_Your goal_: Among the lines below, restate word for word only those from the line with "90 in 100)." through the line with "The version passed", with both end lines kept.

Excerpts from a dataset
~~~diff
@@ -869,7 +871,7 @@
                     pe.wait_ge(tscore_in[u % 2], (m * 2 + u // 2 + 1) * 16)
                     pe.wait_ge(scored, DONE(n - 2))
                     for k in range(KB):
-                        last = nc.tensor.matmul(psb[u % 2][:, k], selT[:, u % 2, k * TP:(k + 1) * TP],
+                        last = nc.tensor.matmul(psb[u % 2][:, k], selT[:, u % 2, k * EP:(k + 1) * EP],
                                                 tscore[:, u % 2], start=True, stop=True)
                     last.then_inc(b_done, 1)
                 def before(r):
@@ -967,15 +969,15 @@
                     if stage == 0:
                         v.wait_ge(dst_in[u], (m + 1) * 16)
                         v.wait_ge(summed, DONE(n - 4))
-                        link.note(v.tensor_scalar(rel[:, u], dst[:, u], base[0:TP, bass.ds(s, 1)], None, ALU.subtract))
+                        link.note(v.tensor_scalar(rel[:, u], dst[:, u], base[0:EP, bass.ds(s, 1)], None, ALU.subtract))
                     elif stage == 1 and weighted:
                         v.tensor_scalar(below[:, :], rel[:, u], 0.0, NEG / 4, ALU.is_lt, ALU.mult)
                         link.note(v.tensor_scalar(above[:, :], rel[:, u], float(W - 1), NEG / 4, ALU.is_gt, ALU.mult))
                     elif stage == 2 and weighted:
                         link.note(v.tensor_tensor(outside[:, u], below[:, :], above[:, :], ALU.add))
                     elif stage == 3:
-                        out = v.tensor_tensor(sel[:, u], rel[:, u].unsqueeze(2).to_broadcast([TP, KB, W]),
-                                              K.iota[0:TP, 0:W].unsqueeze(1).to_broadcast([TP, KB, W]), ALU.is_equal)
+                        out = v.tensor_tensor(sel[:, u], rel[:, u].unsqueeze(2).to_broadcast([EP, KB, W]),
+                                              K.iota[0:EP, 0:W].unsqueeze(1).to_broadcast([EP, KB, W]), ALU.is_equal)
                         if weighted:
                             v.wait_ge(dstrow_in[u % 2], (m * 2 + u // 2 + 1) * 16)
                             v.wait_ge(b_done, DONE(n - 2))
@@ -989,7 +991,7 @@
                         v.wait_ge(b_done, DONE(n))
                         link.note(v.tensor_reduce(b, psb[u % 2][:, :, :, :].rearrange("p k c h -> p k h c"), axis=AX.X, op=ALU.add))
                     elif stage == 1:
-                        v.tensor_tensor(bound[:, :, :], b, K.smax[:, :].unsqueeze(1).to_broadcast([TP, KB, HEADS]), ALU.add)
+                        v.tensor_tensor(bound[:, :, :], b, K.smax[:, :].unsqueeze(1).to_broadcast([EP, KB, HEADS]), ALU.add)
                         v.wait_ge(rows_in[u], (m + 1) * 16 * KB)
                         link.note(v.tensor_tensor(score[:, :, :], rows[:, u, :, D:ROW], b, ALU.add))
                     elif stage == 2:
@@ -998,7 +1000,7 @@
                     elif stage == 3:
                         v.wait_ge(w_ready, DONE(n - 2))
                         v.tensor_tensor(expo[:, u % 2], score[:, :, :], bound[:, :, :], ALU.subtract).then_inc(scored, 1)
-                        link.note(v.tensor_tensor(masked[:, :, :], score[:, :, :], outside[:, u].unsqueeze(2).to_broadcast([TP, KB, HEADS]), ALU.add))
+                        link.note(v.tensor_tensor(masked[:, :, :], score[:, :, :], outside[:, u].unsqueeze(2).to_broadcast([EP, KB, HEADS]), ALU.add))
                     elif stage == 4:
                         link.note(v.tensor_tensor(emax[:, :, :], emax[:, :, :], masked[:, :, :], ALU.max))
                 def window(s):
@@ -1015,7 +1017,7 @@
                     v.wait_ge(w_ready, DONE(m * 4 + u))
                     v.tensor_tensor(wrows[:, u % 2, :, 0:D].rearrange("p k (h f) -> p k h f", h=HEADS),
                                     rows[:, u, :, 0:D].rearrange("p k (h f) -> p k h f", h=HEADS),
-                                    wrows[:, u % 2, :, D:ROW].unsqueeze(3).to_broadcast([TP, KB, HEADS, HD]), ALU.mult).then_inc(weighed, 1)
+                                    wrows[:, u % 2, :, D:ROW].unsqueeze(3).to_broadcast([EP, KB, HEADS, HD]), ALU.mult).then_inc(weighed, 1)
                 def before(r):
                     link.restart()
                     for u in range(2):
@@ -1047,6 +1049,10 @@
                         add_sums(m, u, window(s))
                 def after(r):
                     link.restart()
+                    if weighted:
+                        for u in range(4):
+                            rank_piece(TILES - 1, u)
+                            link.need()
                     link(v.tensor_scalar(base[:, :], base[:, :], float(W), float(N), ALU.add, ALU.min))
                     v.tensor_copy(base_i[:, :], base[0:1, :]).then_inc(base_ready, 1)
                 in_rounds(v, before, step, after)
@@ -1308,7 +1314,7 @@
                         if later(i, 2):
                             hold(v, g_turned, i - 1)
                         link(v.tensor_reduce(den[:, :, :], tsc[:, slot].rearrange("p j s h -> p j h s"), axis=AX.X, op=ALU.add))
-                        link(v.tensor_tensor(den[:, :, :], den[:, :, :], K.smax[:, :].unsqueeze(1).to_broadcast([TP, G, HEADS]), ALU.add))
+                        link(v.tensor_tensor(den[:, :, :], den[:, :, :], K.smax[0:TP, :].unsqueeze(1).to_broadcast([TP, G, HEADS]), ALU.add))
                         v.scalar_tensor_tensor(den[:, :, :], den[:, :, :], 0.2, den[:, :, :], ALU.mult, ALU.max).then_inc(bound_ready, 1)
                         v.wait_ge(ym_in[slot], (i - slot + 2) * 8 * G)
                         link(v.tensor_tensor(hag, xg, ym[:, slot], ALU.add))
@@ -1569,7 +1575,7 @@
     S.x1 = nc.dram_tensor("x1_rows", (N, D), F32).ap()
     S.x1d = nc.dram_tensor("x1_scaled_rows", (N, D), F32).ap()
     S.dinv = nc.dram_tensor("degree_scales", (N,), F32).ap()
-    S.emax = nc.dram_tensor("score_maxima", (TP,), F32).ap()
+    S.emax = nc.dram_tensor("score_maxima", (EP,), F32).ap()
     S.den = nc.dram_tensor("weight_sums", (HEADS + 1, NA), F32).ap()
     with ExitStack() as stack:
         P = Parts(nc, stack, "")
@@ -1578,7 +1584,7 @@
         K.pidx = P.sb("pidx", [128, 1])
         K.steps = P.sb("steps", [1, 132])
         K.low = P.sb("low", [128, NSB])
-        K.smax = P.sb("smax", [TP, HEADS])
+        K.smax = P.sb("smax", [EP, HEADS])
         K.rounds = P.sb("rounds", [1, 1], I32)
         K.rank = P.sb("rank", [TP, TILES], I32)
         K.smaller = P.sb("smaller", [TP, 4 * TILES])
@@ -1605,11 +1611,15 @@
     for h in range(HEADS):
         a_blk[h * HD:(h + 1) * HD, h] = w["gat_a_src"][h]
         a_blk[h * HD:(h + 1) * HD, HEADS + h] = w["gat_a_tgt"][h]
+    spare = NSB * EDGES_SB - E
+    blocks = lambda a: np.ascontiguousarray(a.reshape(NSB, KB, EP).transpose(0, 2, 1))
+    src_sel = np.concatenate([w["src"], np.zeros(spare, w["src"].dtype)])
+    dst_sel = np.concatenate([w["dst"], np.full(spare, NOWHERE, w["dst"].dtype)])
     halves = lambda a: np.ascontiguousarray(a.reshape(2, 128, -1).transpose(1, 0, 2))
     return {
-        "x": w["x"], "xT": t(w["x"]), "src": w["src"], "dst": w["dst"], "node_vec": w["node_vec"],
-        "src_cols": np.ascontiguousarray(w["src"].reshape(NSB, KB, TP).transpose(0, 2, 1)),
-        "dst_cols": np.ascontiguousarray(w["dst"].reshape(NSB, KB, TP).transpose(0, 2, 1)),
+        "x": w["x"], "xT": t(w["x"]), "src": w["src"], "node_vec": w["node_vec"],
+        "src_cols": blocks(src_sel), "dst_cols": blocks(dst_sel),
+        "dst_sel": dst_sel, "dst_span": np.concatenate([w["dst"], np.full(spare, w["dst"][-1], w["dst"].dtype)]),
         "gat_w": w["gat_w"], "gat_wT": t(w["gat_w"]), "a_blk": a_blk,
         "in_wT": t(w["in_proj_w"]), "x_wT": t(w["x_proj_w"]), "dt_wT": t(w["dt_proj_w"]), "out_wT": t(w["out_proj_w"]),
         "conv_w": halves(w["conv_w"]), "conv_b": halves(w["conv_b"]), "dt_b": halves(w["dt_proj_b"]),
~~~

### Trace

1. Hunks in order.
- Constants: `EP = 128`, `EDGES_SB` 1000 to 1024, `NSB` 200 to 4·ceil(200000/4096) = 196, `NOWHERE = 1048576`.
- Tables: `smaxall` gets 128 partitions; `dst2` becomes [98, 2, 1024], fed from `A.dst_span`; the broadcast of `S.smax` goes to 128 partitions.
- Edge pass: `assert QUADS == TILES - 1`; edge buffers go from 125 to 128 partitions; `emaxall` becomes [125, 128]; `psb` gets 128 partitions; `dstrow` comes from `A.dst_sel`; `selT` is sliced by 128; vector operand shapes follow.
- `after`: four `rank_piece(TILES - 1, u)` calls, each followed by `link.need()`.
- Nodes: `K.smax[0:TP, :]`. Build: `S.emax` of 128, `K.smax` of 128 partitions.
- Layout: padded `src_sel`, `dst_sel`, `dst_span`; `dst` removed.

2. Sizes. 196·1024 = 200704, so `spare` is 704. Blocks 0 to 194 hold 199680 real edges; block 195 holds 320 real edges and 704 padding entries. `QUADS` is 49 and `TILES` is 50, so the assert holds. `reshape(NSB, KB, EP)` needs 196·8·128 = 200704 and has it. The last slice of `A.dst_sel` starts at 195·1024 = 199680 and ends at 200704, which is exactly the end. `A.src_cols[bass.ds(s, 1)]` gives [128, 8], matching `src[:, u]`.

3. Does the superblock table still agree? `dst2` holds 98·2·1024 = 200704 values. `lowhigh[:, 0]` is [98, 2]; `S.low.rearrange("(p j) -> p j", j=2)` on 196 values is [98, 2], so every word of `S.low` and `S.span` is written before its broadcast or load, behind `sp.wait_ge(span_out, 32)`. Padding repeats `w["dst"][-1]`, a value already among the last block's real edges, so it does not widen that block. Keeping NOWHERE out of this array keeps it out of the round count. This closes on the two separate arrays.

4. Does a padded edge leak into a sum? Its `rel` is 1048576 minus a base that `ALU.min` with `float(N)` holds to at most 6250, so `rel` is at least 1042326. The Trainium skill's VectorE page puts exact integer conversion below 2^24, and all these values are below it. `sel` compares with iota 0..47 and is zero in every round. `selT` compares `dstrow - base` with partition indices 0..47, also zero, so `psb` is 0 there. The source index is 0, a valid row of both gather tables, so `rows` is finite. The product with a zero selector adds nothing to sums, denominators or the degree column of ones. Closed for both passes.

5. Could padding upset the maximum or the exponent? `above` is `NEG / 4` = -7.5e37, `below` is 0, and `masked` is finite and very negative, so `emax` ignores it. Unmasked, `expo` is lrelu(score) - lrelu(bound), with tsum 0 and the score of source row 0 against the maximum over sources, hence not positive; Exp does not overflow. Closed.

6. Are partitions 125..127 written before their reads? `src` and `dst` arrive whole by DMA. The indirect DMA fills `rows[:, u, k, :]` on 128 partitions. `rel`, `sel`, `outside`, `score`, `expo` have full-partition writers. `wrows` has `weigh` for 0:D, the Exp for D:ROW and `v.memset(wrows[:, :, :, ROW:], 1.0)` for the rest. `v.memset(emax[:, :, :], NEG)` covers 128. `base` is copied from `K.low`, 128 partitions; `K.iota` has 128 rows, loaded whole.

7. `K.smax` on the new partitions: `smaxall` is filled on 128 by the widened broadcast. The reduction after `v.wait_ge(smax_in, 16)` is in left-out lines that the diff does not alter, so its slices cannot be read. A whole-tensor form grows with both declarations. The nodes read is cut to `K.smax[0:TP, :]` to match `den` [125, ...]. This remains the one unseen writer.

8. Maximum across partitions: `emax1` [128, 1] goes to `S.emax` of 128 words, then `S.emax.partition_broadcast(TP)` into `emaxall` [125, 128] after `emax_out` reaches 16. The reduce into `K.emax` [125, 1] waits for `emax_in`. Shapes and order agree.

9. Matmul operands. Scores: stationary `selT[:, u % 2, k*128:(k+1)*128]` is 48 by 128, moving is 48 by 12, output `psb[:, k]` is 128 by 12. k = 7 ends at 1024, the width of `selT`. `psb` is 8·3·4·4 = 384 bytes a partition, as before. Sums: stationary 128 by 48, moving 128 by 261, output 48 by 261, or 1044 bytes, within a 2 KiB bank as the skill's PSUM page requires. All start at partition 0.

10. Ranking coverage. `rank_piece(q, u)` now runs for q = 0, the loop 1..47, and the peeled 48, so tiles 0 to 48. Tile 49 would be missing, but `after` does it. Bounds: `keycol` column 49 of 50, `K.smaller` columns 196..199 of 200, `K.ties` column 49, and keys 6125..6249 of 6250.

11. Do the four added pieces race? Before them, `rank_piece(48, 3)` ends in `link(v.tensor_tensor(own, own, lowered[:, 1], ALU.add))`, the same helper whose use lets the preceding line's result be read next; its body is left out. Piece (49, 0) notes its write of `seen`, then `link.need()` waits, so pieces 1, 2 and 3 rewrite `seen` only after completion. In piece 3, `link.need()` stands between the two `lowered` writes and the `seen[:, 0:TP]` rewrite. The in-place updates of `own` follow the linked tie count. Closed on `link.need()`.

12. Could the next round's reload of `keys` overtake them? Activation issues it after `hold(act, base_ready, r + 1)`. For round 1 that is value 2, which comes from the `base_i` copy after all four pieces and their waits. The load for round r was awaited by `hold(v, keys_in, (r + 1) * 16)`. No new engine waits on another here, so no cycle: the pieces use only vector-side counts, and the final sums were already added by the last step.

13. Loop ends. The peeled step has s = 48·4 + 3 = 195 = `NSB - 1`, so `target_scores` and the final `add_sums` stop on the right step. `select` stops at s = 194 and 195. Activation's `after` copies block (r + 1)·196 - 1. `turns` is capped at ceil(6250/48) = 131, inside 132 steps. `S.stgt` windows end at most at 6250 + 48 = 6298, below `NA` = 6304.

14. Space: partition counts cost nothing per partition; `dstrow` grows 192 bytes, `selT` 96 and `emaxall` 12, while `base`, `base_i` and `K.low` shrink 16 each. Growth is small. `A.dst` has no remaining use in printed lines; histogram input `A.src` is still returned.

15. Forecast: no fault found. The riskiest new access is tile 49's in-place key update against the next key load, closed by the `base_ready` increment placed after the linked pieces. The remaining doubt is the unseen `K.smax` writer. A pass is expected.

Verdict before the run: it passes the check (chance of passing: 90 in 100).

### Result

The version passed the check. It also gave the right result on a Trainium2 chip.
* * *
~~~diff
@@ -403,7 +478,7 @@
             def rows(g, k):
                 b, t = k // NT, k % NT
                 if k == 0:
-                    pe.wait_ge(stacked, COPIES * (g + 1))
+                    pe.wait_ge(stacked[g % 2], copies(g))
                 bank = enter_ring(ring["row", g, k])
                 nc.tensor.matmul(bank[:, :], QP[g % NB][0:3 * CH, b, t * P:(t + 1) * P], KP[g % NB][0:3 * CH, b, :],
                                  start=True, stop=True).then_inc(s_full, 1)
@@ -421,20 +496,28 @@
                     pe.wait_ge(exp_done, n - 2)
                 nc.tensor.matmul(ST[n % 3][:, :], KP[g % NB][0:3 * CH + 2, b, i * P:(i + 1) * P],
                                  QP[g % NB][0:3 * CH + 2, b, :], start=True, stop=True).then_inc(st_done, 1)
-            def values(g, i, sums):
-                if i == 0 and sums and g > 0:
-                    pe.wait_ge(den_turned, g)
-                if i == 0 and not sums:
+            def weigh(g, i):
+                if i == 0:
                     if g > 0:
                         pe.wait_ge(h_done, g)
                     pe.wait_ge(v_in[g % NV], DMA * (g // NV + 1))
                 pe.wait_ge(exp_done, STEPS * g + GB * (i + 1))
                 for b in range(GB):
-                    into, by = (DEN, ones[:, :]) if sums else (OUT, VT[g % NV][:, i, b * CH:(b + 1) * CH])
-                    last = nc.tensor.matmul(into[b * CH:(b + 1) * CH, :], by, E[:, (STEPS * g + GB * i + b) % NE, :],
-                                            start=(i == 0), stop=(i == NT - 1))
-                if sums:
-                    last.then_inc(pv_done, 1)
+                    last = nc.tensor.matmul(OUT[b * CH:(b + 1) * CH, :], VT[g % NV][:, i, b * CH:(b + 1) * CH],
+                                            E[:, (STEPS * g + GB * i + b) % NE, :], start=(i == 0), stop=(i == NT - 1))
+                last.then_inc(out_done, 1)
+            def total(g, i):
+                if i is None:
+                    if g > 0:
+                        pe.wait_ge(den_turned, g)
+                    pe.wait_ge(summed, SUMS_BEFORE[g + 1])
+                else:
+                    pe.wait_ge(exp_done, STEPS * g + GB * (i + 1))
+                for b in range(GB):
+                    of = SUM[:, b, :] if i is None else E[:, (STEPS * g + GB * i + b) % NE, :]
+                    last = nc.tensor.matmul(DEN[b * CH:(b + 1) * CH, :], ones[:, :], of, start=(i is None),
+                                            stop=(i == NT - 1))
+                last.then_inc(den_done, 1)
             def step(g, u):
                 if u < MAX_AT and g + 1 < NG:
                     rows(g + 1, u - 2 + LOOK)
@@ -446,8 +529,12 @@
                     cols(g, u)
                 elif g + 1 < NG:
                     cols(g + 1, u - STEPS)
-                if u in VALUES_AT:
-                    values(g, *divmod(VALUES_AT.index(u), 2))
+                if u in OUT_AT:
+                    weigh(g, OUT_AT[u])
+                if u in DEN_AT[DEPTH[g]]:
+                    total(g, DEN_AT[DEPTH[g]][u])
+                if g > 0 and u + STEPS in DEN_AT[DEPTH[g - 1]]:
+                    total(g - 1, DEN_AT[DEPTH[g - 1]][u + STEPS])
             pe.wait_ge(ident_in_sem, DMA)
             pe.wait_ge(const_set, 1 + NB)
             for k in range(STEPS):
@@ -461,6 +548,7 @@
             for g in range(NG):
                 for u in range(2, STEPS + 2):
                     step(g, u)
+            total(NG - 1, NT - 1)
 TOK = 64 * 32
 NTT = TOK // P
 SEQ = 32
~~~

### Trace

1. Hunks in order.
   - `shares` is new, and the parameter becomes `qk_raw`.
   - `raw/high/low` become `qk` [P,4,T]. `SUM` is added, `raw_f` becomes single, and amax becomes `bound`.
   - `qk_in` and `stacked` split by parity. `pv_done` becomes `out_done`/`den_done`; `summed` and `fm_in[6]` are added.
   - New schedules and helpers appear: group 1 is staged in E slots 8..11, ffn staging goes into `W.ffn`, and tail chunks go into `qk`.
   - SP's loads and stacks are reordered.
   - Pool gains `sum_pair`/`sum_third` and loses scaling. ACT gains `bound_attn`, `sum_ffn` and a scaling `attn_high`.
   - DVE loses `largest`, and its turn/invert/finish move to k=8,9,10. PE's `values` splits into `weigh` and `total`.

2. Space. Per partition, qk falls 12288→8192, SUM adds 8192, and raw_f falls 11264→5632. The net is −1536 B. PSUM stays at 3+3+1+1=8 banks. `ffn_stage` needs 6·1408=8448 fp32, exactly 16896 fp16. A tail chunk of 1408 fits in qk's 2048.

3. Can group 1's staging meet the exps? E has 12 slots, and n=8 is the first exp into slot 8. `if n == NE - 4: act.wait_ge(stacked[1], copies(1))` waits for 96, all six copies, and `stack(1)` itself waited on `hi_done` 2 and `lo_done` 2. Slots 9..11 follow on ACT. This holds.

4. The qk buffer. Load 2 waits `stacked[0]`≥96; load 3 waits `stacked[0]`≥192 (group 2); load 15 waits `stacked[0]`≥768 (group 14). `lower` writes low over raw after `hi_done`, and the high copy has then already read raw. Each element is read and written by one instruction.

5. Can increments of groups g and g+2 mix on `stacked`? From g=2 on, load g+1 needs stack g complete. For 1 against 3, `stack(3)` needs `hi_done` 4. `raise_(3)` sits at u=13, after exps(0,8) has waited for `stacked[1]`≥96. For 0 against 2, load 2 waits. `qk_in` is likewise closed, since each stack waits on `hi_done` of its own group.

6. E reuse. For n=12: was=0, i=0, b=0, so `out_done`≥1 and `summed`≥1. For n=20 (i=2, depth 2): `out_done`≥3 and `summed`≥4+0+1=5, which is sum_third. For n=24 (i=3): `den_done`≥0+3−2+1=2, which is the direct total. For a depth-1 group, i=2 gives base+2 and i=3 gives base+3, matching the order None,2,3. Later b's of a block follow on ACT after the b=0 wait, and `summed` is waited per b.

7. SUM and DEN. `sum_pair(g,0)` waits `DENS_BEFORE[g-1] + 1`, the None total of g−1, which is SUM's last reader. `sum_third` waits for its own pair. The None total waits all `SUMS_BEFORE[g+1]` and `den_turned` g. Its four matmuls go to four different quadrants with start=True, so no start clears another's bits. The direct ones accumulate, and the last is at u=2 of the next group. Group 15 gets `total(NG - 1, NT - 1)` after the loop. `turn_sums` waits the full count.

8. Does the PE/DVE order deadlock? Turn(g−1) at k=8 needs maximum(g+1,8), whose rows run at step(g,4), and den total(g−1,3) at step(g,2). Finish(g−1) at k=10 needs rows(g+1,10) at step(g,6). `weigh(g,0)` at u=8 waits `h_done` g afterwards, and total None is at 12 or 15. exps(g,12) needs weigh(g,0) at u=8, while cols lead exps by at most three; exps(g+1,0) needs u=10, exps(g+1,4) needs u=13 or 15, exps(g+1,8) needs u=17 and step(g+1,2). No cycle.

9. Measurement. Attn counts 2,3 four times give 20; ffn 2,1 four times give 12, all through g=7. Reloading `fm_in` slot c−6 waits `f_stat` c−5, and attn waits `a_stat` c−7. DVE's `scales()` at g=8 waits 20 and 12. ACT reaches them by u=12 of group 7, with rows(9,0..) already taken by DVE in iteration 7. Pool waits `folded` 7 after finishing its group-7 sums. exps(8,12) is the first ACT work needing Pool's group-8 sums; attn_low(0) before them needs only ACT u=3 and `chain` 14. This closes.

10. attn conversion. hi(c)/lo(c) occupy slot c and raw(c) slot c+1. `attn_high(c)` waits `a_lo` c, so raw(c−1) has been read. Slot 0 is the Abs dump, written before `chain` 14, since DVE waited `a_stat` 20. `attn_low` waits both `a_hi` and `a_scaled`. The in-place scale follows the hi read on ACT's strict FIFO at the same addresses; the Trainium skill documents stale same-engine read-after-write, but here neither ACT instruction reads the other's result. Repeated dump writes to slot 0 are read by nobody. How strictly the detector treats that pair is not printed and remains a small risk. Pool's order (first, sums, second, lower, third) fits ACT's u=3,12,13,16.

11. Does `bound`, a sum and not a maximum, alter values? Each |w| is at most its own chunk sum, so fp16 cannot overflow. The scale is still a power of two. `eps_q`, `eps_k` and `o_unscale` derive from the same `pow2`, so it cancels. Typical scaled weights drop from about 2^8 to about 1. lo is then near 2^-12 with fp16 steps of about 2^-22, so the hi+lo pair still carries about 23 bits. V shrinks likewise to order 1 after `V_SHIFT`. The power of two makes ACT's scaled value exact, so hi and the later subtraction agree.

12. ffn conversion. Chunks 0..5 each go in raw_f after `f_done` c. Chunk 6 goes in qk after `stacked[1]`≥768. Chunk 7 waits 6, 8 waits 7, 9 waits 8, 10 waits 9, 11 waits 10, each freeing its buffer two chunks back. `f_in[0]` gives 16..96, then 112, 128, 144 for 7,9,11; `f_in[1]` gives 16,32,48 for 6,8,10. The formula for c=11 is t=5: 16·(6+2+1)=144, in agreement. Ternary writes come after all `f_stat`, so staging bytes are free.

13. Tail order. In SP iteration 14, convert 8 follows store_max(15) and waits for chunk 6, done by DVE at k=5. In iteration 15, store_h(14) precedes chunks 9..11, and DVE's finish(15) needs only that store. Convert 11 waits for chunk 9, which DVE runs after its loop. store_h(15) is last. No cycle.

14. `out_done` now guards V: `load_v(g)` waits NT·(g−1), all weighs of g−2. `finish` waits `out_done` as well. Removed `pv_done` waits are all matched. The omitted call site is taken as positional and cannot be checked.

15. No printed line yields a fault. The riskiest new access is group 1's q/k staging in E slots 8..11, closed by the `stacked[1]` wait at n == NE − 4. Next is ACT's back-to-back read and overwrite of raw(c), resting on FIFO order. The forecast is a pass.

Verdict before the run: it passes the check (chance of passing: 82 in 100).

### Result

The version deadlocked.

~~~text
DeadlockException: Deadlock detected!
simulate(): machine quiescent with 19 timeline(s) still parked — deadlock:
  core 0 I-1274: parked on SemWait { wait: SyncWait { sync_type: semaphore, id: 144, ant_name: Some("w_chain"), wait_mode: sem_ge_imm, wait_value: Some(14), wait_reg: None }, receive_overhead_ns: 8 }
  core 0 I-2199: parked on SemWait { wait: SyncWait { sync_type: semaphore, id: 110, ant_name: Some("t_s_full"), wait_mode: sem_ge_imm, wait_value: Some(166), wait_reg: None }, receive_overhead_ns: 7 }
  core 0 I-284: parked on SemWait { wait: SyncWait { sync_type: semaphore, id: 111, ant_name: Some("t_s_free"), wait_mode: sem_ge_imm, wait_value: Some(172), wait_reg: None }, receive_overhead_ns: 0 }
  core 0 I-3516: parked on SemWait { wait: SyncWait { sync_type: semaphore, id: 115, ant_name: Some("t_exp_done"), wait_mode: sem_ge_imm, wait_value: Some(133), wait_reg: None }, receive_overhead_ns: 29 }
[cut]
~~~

_Output of the exercise_:
Verdict before the run: it passes the check (chance of passing: 90 in 100).

### Result

The version passed the check. It also gave the right result on a Trainium2 chip.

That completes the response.